In a carefully conducted open adoption:

  1. The adoptee doesn't have to worry and guess a thousand times
    about what they did wrong to get relinquished,
  2. The adoptee can have an honest explanation from birth mother that is the same each time the adoptee asks, about why the adoptee was relinquished.
  3. The adoptee can see who s/he is and who s/he will become by knowing the genes, strengths, vulnerabilities, personalities, talents, physical appearance, psychological health, and addiction history, so that they can understand what they may have inherited, and be proactive.
  4. The adoptee can have the information to consolidate a sense of self in the teen years, so they aren't one of the 20-40% of adolescents in psychiatric hospitals or residential placement.
  5. The adoptee can enjoy a holiday with adoptive family without feeling like there is an important party going on somewhere with birth family that is fun, and they are not invited.
  6. The adoptee doesn't have to wonder whether their birth parents were a prince, princess, homeless, or in prison.
  7. The adoptee doesn't have to be distracted in school wondering whether the math teacher with the same eye and hair color as the adoptee might be a birth mother.
  8. The adoptee doesn't have to worry about whether the boy she is attracted to with the same physical features is a birth family member, and therefore going out with him would be incest.
  9. The adoptee doesn't have to always be scanning the horizon for a birth parent.
  10. The adoptee can feel the love from birth family that has been there since conception.
  11. The adoptee can know the details about medical problems within the family so that the adoptee can practice appropriate preventative medicine.
  12. The adoptee can file application forms without having to write "I don't know"
    a thousand times.
  13. The adoptee can heal the trauma reactions (acting out and over adaptive
    behavior) related to relinquishment.
  14. The adoptee can reduce the fear of being relinquished again, especially when they turn 18.
  15. The adoptee doesn't have to relinquish themselves from others because they feel inferior.
  16. The adoptee doesn't have to be either "very bad" or "very good" to test if they can stay with loved ones.
  17. The adoptee learns that a birth mother's "I love you" means 'I wish you could stay with me" rather than "Please go away to someone else to get what you need."
  18. The adoptee gets to acquire a truthful birth story, and doesn't have to get pregnant and give up the baby as the only way to find out what her birth mother feels.
  19. The adoptee can have a birth mother to talk who knows what's going on, when the adoptee is pregnant.
  20. The adoptee create a complete coherent narrative which is the best predictor for good parenting of an adoptee's own children.

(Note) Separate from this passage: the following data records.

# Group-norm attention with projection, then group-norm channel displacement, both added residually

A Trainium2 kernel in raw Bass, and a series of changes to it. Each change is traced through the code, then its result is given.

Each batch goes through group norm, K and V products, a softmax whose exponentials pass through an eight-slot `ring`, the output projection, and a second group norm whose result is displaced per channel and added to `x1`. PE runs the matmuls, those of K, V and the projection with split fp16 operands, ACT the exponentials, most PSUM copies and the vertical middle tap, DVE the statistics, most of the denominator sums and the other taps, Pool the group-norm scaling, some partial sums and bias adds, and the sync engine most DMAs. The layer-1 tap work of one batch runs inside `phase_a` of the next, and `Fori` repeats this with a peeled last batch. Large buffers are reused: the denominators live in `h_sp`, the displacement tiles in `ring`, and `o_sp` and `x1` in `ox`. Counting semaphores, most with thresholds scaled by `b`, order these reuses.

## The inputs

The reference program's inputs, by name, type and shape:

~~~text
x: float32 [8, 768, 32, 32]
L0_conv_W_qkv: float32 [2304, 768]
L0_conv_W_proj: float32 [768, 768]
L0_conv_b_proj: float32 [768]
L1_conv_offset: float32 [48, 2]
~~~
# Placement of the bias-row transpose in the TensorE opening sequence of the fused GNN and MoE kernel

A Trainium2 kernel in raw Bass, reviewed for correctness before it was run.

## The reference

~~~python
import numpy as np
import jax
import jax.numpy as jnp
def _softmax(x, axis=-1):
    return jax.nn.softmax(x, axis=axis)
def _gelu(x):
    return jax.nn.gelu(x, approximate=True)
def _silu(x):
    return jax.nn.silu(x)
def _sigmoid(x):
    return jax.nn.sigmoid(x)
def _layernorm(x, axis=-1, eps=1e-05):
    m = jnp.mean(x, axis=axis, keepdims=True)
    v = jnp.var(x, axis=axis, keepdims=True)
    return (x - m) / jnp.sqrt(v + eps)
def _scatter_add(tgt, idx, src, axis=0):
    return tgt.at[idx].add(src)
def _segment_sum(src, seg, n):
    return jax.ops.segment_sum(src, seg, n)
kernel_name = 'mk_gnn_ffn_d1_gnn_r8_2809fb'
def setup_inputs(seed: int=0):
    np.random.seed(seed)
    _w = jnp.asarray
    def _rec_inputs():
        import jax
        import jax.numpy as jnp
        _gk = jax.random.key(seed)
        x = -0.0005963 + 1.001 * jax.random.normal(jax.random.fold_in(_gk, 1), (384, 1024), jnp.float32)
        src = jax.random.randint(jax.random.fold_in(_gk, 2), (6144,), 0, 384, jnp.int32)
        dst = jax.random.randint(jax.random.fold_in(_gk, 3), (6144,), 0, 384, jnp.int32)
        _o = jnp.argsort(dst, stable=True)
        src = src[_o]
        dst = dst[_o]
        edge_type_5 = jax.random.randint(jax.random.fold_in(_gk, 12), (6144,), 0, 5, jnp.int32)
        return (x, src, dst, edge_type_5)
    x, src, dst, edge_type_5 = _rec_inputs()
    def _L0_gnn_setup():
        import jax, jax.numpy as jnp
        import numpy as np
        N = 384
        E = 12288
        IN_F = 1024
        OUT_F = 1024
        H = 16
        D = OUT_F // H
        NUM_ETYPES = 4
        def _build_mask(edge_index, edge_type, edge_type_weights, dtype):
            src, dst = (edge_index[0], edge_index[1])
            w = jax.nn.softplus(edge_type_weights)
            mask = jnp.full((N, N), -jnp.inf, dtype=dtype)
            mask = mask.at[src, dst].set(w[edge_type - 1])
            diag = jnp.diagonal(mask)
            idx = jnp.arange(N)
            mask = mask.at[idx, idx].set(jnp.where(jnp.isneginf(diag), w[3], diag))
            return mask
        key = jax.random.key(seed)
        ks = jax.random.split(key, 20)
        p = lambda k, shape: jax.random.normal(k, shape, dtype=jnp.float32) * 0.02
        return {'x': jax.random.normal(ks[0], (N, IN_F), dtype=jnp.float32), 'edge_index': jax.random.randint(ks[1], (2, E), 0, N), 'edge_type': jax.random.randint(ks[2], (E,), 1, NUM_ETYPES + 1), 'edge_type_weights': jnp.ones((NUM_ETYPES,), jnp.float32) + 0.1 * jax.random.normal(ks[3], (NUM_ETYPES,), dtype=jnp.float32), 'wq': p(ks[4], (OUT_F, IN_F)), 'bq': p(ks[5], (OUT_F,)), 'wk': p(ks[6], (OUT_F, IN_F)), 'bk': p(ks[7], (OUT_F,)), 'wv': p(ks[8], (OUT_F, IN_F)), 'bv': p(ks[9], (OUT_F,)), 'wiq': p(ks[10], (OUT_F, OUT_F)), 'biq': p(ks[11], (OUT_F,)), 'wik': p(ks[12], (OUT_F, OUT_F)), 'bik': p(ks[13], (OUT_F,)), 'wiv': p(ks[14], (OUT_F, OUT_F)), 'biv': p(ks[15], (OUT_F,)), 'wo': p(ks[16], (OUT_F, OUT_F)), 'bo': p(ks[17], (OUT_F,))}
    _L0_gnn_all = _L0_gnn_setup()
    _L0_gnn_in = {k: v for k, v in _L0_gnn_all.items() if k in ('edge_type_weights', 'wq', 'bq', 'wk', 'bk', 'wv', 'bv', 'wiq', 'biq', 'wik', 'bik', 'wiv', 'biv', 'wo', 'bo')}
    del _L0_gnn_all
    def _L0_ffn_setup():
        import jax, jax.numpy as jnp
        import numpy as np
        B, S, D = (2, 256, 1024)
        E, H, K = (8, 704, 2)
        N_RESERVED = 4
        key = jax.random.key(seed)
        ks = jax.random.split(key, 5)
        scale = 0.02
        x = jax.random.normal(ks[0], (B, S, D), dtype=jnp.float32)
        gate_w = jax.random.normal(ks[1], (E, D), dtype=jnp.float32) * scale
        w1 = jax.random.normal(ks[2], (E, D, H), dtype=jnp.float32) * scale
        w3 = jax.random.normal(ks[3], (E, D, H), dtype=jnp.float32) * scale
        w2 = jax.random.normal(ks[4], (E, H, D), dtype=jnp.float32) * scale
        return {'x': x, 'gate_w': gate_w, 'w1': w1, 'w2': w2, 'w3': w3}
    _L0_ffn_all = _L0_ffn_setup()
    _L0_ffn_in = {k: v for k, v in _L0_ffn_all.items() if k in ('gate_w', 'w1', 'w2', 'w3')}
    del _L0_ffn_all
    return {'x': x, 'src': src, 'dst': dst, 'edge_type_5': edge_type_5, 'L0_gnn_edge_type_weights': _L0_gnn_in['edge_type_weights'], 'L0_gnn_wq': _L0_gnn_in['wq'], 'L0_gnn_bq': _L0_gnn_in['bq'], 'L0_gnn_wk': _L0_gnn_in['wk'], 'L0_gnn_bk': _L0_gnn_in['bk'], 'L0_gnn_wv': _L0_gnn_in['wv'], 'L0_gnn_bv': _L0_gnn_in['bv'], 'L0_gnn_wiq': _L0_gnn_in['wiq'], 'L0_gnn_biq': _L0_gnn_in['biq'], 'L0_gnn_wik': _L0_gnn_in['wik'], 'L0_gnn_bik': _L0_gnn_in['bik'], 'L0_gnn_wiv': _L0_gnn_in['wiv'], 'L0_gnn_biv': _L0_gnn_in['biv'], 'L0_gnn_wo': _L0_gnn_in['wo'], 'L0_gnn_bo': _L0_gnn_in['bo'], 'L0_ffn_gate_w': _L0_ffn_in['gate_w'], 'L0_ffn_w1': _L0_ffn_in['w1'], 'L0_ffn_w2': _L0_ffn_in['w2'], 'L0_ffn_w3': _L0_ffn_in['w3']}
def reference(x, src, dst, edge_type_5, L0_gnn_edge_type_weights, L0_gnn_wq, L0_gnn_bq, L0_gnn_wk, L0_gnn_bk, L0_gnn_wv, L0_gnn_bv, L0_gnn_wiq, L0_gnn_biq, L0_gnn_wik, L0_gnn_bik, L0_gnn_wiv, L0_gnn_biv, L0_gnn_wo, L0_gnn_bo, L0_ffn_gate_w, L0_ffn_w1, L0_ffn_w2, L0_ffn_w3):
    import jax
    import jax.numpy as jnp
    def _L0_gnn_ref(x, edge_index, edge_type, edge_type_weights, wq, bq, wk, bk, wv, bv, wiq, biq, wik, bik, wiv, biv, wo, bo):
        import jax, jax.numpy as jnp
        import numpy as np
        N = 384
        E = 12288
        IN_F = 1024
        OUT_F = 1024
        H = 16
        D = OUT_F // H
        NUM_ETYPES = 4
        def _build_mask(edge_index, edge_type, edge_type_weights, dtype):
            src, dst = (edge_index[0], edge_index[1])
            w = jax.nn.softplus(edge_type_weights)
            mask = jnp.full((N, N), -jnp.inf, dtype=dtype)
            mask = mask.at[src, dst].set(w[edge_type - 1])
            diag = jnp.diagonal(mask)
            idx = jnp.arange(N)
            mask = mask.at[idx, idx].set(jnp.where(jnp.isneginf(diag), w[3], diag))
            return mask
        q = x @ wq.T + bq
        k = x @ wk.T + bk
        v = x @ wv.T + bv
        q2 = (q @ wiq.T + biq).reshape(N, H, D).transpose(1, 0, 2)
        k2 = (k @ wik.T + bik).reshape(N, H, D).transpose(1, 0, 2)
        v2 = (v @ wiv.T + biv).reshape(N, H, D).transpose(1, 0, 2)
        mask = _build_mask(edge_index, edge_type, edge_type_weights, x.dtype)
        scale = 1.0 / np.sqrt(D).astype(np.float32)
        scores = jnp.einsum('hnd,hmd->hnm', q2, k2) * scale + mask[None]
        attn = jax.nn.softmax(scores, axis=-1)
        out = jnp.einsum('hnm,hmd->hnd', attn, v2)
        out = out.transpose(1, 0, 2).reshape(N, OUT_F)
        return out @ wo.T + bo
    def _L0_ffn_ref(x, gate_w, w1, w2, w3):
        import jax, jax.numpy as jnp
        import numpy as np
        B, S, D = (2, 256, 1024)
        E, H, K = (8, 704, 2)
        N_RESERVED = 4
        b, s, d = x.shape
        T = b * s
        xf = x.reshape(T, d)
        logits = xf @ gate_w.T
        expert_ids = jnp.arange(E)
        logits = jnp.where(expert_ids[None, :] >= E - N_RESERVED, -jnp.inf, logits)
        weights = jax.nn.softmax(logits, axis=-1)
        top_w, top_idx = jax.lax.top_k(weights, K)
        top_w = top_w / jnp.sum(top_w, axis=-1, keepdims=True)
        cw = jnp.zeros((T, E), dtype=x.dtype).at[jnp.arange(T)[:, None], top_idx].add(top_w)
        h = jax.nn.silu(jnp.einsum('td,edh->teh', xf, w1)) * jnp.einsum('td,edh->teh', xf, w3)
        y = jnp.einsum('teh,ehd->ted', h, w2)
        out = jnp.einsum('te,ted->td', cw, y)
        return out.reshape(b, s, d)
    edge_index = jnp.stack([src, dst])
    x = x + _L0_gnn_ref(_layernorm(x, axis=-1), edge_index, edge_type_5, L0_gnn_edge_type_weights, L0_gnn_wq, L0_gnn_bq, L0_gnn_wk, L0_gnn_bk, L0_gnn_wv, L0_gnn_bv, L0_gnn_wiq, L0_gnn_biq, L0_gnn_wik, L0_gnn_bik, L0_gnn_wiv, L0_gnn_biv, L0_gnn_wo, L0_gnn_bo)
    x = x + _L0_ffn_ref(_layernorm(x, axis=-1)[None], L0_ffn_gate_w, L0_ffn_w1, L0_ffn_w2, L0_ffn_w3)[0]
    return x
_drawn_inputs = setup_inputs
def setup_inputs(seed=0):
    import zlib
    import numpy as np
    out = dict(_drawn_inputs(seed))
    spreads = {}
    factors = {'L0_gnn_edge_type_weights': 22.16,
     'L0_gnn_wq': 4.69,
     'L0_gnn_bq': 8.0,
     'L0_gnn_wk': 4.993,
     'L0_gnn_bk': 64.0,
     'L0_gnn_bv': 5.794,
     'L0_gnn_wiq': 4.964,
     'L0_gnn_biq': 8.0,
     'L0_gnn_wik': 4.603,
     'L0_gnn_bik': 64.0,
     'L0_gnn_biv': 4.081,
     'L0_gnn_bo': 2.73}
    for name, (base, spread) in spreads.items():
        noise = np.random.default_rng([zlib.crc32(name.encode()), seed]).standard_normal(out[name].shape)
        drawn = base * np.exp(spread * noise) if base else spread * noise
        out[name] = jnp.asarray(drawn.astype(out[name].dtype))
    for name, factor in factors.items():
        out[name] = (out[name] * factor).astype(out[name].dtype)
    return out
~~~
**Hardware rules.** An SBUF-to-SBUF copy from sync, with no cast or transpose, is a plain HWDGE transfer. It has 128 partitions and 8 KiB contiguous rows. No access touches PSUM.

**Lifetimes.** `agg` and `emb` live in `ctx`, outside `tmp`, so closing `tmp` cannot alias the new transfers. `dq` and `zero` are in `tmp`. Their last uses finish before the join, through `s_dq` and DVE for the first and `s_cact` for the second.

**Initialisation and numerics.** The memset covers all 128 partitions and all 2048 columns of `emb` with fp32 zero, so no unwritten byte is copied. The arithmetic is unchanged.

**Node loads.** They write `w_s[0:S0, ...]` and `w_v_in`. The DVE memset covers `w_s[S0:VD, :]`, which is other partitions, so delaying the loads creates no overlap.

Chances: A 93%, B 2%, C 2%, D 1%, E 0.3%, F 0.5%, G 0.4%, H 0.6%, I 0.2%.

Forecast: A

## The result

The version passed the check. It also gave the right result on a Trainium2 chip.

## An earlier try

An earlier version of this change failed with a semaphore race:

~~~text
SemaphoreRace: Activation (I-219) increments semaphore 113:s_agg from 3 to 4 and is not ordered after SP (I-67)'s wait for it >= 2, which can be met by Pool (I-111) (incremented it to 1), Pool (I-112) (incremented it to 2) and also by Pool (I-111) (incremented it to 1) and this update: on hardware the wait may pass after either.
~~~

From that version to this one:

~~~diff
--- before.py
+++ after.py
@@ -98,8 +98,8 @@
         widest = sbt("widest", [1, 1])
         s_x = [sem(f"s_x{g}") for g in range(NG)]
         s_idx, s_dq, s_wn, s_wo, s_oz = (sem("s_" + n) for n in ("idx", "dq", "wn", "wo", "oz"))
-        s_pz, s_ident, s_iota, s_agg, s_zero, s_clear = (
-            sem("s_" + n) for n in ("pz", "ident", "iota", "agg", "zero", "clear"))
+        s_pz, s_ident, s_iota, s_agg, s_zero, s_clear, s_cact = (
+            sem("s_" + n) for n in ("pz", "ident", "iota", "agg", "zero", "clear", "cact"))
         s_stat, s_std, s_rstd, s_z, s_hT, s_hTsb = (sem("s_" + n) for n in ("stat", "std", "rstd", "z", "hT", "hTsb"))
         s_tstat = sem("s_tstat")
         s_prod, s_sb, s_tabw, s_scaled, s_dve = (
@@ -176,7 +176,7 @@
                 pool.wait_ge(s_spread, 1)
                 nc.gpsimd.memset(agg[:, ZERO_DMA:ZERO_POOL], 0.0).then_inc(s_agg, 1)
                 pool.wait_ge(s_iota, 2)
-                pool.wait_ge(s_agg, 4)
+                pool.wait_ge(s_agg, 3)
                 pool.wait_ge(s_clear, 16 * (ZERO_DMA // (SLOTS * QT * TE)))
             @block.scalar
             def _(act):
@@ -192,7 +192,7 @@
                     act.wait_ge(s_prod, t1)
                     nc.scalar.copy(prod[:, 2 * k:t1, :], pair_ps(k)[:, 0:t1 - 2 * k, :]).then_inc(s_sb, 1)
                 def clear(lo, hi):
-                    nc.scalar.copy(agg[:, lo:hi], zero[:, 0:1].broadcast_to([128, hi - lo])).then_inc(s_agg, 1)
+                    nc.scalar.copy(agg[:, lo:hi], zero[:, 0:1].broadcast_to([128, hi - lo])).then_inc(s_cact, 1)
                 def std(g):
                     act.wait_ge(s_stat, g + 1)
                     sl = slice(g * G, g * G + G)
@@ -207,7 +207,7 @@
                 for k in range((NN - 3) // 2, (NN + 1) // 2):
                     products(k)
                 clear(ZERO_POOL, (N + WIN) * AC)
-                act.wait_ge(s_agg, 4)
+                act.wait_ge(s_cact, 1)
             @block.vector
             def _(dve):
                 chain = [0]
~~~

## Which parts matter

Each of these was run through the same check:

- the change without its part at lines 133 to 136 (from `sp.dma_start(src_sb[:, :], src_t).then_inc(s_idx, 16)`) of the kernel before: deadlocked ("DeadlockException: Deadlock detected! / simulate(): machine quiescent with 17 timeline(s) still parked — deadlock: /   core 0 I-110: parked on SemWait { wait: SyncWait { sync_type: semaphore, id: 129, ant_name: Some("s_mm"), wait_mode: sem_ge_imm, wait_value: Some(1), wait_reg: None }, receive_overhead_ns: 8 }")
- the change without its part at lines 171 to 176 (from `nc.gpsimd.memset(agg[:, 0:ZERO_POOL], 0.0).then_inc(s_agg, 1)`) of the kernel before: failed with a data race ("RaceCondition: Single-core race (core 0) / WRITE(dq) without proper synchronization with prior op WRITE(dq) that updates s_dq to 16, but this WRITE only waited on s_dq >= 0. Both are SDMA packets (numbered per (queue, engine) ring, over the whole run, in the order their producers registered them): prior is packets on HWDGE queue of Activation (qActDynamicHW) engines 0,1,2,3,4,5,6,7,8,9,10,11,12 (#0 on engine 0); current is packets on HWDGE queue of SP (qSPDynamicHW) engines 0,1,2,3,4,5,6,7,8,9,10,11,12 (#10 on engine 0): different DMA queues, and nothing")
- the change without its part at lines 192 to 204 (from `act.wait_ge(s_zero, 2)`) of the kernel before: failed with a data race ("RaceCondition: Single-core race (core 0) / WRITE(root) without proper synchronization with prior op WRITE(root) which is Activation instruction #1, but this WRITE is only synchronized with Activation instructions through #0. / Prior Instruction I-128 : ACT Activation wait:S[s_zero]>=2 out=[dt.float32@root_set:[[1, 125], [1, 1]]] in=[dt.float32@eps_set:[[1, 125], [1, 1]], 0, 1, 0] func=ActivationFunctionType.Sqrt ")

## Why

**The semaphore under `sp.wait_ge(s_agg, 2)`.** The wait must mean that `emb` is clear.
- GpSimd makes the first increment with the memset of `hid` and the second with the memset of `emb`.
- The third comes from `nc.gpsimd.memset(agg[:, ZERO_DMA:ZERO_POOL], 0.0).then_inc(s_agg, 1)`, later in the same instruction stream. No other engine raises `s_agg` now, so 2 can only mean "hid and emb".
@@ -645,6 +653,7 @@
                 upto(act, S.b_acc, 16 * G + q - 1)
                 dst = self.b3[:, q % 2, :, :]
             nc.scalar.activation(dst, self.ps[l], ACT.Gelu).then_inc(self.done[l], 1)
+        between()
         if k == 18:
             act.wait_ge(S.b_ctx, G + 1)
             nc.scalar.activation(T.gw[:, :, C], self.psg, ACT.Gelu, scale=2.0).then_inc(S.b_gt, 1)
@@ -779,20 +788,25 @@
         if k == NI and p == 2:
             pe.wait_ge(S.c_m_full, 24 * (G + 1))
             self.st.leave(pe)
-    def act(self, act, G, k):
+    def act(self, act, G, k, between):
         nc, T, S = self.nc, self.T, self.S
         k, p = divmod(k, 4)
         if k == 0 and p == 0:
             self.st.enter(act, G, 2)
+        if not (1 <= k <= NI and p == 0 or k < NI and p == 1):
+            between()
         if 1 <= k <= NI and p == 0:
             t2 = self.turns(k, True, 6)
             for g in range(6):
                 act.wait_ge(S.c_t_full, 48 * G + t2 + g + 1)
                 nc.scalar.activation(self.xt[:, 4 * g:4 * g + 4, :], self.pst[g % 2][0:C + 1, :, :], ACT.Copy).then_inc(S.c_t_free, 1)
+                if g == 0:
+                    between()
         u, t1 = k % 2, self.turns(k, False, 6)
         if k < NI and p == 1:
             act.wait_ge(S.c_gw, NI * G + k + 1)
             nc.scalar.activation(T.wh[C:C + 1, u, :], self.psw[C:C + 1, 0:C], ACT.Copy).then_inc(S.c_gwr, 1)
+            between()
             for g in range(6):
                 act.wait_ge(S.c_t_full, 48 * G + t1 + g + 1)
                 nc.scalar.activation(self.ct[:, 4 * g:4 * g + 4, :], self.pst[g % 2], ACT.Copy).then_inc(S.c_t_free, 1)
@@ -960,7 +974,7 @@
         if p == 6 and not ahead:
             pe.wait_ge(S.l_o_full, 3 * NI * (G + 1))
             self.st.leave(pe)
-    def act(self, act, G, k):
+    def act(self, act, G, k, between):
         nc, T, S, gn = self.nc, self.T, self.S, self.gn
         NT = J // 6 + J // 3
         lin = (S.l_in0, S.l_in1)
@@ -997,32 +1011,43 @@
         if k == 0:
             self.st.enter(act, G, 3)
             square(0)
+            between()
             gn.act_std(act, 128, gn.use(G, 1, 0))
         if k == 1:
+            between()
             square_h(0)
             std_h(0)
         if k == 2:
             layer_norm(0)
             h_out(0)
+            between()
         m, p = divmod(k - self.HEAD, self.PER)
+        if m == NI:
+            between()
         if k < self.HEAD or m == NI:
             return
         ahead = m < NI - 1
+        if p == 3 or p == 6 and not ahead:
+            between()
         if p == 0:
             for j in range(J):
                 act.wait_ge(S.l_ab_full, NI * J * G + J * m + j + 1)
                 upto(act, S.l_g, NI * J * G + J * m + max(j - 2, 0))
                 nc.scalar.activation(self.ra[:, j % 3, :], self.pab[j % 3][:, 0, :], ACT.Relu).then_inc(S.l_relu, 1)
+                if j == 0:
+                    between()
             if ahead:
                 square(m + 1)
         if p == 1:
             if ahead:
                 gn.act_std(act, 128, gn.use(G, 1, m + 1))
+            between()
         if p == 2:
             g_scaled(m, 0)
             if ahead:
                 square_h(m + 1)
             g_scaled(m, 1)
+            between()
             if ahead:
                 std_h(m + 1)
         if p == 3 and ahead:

An open adoption requires love beyond the usual love for all members of the adoption triangle (adoptee, adoptive couple, and birth family). Loss is a corner stone of this relationship. The birth family has to love and relinquish, then love in silent pain, and love again if a reunion is achieved. The adoptee has to be able to love two families that are very different. The adoptive couple has to face the loss of infertility, love an adoptee who may be very different, and often love beyond that to help with any special needs related to adoption issues and learning difficulties.

Open adoption with love beyond love, is not for everybody. Sometimes it is painful, messy and confusing. However, if achieved, it produces a special kind of depth and humility within each person.